Trastevere — Cobblestone Trattorias and Roman Charm
Trastevere is Rome’s most beloved food neighborhood for visitors — a maze of narrow cobblestone streets south of the Tiber, lined with ivy-covered trattorias, wine bars, and gelaterie. It’s beautiful, atmospheric, and — honestly — increasingly touristy. But the good restaurants here are genuinely good, and the bad ones are easy to spot (see: Tips section).
The trick to Trastevere is going deeper. The main squares (Piazza di Santa Maria, Piazza Trilussa) are the most crowded and most overpriced. Walk two or three streets back and the quality-to-price ratio improves dramatically.
What to eat in Trastevere
Da Enzo al 29 (Via dei Vascellari 29) — Possibly the best traditional Roman trattoria in Trastevere. Tiny, perpetually full, cash-only. The cacio e pepe is textbook — creamy, peppery, no shortcuts. Tonnarelli all’amatriciana is superb. Fried artichokes in season. €12–16 per primo. No reservations — arrive at 12:15 or 19:15 to beat the queue.
Supplizio (Via dei Banchi Vecchi 143, near Trastevere) — Gourmet supplì (fried rice balls) elevated to an art form. The classic supplì al telefono (mozzarella-stuffed, named for the cheese strings that stretch like telephone wires) is €3. They also do seasonal specials: truffle, cacio e pepe, carbonara-filled. Takeaway or eat standing.
Dar Poeta (Vicolo del Bologna 45) — One of the best pizzerias in Trastevere. Not Neapolitan-style — this is Roman pizza: thinner, crispier, less doughy. The calzone with ricotta, mozzarella, and Nutella for dessert is famous. €8–14 per pizza. Reservations recommended for dinner.
Gelateria La Strega Nocciola — Artisanal gelato with seasonal flavors. Pistachio from Bronte, hazelnut from Piedmont, ricotta and fig. €2.50–4.50. Skip the gelato shops with mountains of neon-colored product — real gelato is stored in covered metal containers and isn’t piled high.
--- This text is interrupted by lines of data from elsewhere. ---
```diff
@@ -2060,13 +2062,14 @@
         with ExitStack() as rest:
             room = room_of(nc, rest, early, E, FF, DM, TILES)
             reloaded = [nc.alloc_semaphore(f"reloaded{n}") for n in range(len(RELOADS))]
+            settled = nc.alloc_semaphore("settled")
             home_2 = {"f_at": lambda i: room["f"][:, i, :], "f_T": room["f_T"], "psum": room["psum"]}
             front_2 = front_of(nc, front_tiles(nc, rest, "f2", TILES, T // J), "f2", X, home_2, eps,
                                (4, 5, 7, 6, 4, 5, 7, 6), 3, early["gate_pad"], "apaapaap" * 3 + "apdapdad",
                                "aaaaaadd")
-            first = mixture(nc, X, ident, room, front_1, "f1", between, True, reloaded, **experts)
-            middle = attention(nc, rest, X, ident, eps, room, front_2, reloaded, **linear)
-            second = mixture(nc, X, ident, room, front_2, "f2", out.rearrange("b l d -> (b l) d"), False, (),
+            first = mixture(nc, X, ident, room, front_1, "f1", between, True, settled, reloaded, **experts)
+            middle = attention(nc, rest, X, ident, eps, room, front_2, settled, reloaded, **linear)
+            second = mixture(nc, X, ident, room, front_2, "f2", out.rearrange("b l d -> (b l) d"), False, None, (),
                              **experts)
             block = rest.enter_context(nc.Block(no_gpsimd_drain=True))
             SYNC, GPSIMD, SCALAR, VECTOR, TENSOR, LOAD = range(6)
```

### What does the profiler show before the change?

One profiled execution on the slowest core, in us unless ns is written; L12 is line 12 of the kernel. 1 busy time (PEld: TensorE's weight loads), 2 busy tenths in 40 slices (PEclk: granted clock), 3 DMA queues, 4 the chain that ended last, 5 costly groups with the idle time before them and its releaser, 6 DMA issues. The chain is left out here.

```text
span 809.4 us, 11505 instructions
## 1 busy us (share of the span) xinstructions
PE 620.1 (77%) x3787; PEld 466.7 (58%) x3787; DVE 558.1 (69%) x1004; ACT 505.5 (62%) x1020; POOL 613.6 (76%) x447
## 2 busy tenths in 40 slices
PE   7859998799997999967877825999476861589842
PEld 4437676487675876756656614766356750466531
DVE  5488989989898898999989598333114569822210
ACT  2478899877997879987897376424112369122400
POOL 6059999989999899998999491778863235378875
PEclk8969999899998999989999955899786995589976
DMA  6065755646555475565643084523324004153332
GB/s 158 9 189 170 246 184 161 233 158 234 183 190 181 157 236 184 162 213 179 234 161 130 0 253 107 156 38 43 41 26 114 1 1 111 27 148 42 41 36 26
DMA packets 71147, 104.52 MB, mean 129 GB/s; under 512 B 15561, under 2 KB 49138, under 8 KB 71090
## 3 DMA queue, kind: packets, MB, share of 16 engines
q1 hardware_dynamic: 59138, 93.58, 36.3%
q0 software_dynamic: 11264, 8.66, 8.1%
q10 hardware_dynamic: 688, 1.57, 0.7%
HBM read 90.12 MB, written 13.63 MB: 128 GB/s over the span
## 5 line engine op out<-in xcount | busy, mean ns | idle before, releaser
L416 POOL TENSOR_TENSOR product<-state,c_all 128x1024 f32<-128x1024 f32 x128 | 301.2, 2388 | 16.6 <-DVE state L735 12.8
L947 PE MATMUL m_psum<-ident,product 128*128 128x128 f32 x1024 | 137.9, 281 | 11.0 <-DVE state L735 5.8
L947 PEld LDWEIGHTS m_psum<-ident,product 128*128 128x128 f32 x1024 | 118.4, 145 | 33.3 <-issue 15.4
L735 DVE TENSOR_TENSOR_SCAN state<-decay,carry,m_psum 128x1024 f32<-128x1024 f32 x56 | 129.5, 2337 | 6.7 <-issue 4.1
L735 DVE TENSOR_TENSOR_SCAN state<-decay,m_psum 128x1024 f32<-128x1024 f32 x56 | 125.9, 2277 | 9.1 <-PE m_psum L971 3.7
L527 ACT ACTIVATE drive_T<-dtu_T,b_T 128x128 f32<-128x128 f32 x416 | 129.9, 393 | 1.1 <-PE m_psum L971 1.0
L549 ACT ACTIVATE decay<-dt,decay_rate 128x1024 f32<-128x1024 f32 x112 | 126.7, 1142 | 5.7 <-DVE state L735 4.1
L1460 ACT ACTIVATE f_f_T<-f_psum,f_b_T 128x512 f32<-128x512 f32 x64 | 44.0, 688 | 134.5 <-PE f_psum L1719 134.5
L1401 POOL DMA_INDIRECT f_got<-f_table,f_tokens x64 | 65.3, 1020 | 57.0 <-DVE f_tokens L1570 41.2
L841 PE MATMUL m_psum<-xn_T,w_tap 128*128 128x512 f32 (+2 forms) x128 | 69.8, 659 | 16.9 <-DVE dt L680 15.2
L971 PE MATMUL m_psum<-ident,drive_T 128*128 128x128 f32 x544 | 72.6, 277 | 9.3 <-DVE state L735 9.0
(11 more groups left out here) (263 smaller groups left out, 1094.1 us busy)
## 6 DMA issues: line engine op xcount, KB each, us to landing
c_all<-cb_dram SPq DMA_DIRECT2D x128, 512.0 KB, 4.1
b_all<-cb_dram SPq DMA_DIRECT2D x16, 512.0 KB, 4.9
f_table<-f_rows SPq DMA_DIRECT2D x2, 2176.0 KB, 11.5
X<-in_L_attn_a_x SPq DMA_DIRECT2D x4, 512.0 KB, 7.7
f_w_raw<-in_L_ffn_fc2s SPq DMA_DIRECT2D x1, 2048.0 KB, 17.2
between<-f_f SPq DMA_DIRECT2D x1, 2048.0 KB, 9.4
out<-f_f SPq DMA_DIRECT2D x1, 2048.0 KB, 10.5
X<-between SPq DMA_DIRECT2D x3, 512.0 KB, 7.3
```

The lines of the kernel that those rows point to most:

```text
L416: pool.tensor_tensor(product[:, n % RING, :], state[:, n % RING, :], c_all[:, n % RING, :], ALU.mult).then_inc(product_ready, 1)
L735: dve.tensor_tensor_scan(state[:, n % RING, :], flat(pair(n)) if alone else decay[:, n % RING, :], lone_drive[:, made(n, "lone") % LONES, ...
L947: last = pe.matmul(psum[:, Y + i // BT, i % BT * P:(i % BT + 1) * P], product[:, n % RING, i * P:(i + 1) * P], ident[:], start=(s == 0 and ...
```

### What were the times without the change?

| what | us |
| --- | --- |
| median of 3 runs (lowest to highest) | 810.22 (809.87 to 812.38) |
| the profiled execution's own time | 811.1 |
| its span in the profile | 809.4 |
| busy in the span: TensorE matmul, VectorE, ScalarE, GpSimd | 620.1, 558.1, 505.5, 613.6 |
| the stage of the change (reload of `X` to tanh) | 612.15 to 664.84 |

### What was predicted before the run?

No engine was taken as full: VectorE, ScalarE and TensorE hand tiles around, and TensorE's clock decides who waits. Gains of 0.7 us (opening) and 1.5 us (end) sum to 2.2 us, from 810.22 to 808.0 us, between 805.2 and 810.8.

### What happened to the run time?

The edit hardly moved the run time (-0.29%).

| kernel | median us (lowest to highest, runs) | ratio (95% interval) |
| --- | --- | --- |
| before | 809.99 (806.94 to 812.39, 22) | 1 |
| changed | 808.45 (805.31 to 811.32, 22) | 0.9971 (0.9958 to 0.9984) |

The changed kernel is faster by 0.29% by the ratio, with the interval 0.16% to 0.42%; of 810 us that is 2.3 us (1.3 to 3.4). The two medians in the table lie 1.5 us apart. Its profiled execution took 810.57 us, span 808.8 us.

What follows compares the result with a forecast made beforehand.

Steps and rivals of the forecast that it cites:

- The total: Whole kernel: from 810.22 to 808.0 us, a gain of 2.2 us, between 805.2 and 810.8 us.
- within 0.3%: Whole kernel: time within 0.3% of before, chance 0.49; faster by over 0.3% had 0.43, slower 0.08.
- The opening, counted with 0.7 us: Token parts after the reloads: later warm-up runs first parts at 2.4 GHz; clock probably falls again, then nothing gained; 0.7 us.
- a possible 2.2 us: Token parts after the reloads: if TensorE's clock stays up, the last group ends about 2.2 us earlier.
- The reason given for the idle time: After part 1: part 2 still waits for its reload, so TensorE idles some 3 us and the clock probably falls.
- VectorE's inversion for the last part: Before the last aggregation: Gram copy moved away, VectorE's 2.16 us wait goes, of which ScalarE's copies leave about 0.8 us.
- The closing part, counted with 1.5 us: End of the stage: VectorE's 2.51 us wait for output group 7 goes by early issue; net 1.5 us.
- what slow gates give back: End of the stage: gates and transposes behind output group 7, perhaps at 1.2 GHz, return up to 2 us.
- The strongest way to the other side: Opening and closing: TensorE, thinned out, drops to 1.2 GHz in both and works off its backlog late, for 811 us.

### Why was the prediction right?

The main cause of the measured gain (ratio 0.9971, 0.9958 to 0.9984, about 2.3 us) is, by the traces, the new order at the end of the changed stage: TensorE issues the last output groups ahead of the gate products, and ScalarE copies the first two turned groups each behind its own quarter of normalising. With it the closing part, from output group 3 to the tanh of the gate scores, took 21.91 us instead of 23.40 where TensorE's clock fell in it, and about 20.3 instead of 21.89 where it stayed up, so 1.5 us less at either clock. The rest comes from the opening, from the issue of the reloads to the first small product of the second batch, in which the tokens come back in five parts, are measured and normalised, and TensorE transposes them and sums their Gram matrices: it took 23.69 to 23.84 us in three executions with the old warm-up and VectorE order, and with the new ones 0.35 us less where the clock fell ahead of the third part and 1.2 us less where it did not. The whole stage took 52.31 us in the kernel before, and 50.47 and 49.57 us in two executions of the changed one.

The best way to eat in Trastevere is to start with aperitivo (6–8 PM) at a wine bar with free snacks, then move to a trattoria for a late dinner (9 PM). This is how Romans do it. Try Enoteca Trastevere for natural wines and bruschetta before heading to Da Enzo for pasta.
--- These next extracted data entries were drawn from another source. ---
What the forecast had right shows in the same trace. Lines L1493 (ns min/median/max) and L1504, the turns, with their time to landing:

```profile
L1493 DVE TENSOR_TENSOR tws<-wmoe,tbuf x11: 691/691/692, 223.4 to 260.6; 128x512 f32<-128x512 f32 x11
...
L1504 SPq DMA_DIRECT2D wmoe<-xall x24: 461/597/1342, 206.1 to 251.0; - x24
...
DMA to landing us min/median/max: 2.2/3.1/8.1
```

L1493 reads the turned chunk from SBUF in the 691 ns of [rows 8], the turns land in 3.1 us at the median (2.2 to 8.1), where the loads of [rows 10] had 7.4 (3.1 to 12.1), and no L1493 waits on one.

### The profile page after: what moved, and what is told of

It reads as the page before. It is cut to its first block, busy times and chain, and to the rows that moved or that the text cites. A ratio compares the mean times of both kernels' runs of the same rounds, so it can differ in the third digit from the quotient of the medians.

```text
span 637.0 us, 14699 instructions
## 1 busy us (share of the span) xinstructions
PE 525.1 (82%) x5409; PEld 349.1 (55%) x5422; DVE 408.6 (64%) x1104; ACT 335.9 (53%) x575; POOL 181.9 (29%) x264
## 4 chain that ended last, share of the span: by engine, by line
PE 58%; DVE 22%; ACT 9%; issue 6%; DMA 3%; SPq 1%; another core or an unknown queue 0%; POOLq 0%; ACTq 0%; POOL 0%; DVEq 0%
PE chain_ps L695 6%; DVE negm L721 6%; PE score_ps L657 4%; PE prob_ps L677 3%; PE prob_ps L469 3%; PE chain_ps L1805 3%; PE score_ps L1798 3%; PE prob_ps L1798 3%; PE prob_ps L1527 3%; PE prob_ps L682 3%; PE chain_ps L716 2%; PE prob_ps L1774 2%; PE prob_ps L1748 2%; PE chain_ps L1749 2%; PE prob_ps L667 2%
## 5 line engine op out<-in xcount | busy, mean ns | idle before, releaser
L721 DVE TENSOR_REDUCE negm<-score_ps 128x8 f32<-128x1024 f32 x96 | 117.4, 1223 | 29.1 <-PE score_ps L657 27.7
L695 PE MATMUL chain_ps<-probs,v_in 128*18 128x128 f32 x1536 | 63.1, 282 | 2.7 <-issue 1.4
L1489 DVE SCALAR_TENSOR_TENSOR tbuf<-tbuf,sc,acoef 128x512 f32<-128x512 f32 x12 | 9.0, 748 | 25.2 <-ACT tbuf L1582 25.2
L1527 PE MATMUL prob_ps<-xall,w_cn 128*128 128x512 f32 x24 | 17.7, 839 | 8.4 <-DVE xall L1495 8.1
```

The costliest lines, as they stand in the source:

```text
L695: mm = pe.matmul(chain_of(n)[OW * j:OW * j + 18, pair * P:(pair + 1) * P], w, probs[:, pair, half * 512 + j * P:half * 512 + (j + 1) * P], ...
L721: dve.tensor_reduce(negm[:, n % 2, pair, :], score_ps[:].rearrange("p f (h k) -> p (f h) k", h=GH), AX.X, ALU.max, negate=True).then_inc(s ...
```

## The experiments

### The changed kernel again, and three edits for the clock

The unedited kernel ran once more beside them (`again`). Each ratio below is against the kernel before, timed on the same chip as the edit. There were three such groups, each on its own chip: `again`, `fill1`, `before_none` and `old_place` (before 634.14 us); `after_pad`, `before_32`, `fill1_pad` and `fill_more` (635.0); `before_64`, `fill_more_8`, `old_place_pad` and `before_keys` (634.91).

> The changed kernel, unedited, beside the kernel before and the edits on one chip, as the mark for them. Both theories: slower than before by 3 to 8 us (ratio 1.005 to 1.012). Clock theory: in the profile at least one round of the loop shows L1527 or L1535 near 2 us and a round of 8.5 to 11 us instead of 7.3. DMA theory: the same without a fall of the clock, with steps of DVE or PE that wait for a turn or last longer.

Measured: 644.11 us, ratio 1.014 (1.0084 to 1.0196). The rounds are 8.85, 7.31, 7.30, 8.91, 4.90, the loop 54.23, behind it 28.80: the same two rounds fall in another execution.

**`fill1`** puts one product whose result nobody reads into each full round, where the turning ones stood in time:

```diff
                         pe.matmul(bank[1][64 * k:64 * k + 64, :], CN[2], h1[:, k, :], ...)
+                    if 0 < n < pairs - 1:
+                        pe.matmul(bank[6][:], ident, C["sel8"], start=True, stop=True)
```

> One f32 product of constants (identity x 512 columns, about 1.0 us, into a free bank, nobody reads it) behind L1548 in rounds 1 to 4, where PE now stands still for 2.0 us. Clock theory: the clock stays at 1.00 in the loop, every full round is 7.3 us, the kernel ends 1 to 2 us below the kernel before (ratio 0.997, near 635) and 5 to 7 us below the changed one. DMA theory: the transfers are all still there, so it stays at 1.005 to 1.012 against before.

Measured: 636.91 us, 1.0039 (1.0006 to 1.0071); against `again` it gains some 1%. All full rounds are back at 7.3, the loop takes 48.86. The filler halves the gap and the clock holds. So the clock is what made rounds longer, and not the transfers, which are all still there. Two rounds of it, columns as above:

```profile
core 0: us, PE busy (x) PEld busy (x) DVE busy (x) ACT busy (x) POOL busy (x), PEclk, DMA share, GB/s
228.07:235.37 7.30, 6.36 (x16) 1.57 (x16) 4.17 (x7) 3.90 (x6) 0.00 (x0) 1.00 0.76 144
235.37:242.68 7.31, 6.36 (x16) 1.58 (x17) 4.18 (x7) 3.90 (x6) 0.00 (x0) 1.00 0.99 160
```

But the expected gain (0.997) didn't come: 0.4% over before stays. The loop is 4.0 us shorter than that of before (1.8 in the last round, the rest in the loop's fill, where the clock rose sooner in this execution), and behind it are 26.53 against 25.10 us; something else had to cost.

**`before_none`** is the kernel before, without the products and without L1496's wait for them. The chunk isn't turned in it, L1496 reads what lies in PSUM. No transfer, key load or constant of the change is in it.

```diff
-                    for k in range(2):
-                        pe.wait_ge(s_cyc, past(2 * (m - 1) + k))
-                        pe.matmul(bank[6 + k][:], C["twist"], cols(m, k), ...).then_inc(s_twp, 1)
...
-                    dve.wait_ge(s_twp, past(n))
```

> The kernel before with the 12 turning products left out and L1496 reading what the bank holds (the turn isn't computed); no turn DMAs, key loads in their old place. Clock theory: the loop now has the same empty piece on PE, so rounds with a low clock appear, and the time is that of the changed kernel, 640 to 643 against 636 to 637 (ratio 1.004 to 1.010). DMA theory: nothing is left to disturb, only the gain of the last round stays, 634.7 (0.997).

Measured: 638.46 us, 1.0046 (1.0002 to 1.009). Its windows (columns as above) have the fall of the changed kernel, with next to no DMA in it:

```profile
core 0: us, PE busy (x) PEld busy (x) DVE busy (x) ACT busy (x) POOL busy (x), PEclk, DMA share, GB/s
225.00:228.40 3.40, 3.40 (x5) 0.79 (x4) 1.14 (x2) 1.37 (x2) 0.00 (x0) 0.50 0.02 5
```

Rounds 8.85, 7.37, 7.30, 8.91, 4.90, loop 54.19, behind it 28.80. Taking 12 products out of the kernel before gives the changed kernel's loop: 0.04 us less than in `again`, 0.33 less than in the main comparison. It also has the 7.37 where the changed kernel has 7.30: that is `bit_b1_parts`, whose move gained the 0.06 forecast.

Testaccio — Rome’s Real Food Neighborhood
If Trastevere is where tourists eat, Testaccio is where Rome eats. This working-class neighborhood in the south of the city was built around the old slaughterhouse (mattatoio), and its food tradition is rooted in quinto quarto (the “fifth quarter”) — the offal and cheaper cuts that slaughterhouse workers took home as part of their pay. From these humble ingredients, Roman cooks created some of the city’s greatest dishes.
Testaccio today is gentrifying but still holds its food soul. The Mercato Testaccio is the city’s best food market, and the trattorias here serve the most authentic Roman cooking you’ll find anywhere.
What to eat in Testaccio
Flavio al Velavevodetto (Via di Monte Testaccio 97) — Built into the side of Monte Testaccio (an ancient hill made of broken Roman pottery), this trattoria serves definitive Roman classics. The carbonara is rich and silky, the coda alla vaccinara (braised oxtail) is fall-apart tender. €12–18 per dish. Book ahead for dinner.
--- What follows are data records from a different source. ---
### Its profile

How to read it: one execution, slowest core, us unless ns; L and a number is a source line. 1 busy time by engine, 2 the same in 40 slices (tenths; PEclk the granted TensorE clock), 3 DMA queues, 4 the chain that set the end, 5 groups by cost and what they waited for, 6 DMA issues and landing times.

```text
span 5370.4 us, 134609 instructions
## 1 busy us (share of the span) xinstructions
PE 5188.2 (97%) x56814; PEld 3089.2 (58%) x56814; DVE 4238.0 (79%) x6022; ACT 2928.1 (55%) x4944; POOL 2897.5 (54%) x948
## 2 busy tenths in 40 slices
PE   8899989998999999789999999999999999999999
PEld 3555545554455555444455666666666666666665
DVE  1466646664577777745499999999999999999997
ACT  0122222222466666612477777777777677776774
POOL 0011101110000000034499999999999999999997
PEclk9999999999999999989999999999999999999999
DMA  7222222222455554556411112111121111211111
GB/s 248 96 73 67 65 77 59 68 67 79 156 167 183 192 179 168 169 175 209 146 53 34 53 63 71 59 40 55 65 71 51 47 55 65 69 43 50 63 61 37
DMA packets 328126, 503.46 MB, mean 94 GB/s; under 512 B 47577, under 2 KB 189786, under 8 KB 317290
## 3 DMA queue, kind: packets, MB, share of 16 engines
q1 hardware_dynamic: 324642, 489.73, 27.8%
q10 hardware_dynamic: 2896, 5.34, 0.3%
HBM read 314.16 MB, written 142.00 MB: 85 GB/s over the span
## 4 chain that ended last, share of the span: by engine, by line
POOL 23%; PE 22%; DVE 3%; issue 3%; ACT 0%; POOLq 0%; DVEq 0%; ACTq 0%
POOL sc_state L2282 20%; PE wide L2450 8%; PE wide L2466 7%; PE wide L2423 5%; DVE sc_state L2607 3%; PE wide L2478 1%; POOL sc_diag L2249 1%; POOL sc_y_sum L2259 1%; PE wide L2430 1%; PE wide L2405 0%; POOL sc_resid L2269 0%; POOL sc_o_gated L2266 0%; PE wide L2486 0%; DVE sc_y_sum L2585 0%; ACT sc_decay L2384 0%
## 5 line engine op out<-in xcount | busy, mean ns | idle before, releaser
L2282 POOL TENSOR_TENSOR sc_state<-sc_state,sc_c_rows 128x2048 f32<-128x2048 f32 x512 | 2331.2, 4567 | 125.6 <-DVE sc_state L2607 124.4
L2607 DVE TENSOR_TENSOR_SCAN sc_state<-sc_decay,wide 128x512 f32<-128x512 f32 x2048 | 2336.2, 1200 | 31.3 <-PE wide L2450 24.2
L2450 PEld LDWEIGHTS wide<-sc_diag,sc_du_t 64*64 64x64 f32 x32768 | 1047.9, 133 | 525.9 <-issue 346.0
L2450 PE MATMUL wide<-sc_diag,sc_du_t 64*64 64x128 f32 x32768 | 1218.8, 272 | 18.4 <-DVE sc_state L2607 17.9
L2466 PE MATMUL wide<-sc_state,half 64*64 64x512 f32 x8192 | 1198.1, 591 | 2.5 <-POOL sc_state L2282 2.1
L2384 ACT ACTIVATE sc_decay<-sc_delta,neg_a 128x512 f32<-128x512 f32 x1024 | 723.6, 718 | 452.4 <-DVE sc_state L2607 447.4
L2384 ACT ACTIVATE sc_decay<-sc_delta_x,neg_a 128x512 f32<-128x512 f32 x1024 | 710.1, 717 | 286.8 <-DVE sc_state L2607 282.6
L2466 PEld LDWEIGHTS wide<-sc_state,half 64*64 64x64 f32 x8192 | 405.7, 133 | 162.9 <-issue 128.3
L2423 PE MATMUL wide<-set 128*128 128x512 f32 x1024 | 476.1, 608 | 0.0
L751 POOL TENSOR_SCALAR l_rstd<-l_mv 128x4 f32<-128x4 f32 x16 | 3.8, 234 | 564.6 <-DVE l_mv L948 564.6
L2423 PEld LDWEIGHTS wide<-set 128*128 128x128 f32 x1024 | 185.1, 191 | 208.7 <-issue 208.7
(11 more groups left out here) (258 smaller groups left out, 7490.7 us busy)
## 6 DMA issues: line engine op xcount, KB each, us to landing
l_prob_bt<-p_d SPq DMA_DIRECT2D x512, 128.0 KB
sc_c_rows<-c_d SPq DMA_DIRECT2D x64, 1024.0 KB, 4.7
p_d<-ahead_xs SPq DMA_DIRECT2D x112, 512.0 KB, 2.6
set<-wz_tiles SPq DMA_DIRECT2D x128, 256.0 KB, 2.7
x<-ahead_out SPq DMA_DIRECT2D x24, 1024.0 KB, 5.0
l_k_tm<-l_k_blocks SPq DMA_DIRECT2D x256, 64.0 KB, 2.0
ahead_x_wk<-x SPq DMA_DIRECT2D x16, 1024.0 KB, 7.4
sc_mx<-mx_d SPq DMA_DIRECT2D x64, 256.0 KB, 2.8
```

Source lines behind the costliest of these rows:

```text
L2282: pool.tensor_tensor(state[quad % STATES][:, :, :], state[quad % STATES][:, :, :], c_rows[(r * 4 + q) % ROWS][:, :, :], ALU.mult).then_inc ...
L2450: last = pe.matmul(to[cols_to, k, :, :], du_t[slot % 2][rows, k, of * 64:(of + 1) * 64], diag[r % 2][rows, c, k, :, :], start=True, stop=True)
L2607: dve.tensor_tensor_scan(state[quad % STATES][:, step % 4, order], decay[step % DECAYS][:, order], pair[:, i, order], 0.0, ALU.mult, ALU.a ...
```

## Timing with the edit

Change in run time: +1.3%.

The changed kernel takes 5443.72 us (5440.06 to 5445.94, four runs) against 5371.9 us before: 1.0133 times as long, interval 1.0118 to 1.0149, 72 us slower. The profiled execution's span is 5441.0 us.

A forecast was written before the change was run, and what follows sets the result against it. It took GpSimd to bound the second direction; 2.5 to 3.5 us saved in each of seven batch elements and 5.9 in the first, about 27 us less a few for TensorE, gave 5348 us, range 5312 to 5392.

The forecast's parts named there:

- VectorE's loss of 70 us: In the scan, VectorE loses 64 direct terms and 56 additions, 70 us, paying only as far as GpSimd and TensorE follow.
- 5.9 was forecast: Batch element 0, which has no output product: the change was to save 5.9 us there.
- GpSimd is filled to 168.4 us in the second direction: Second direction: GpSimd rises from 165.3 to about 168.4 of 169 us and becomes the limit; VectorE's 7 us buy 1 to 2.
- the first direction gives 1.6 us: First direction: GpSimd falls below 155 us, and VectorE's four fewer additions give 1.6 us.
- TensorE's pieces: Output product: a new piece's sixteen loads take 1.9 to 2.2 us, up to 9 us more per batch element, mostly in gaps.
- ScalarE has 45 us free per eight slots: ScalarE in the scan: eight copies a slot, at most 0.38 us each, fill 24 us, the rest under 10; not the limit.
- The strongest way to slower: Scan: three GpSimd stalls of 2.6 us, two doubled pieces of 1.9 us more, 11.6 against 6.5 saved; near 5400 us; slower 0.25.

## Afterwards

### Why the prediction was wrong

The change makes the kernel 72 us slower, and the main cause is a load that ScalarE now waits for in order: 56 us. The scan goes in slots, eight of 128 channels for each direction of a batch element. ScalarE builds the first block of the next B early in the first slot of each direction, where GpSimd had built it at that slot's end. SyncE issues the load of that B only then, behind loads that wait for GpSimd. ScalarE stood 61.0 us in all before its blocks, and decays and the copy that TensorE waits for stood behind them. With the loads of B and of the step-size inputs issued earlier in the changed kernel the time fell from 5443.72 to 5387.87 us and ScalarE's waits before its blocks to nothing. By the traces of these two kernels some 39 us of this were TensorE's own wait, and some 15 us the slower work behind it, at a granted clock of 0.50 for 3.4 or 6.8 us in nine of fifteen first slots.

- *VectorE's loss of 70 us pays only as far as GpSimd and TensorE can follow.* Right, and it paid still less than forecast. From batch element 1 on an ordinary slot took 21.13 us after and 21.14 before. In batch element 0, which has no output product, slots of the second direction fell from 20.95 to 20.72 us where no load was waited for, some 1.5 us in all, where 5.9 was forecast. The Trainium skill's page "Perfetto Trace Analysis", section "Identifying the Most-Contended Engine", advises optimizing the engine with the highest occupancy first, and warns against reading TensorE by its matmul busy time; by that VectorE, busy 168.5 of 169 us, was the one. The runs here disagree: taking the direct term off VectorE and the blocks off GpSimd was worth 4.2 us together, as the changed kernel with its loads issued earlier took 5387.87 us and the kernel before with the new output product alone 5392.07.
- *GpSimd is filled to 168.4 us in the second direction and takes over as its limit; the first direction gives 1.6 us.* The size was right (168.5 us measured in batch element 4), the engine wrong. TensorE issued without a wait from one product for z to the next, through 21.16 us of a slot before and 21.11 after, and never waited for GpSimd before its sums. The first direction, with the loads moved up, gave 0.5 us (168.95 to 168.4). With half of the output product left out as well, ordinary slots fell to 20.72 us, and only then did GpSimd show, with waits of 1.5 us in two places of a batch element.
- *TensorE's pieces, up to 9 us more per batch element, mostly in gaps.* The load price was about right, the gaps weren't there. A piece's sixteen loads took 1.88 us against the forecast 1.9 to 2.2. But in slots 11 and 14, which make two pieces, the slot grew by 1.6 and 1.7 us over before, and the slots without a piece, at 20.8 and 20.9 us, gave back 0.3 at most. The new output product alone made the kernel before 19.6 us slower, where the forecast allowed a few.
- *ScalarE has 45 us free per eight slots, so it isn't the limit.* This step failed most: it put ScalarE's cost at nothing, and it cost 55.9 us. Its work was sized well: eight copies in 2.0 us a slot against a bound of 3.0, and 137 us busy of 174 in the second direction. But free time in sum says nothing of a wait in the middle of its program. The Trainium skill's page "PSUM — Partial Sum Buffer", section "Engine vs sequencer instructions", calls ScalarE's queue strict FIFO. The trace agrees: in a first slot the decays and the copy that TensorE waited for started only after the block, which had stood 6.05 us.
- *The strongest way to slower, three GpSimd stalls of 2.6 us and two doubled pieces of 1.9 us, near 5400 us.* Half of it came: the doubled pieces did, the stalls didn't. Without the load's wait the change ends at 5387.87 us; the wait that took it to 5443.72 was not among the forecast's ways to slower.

Mercato Testaccio (Via Beniamino Franklin) — Rome’s best covered food market. Ground-floor stalls sell produce, meat, cheese, and fish. The prepared-food counters inside the market are the real draw: Mordi e Vai for legendary bollito (boiled beef) sandwiches (€4–6), and several stalls serving supplì, trapizzino, and pasta dishes. Come at lunchtime.
Trapizzino (various locations, born in Testaccio) — A Roman invention: triangular pizza-pocket bread stuffed with slow-cooked fillings — oxtail, chicken cacciatore, eggplant parmigiana, tripe. €3.50–4.50 each. It’s street food that tastes like a trattoria main course. The Testaccio location on Via Giovanni Branca is the original.
Pizzeria Da Remo (Piazza di Santa Maria Liberatrice 44) — The quintessential Roman pizza experience. Paper-thin, crispy, served on metal trays. No frills, loud atmosphere, locals only. €7–10 per pizza. Cash only. Open evenings only (from 19:00). The fiori di zucca (zucchini flower with mozzarella and anchovy) pizza is a Roman classic.
Roman food exists because of poverty, not luxury. The wealthy ate the prime cuts; the workers got the organs, tails, cheeks, and feet. From these they created trippa alla romana (tripe in tomato sauce), coda alla vaccinara (oxtail stew), coratella (lamb offal with artichokes), and pajata (intestines with tomato sauce). Testaccio restaurants still serve all of these. You don’t have to love offal, but understanding quinto quarto helps you understand why Roman food tastes the way it does.
The Jewish Ghetto — Fried Artichokes, Deep History
Rome’s Jewish Ghetto, established in 1555 and abolished in 1870, is one of the oldest Jewish communities in Europe. Its food tradition — cucina giudaico-romanesca — is a unique fusion of Roman and Jewish cooking that produced dishes found nowhere else on Earth. The neighborhood today is small (a few blocks near the Tiber) but dense with restaurants and history.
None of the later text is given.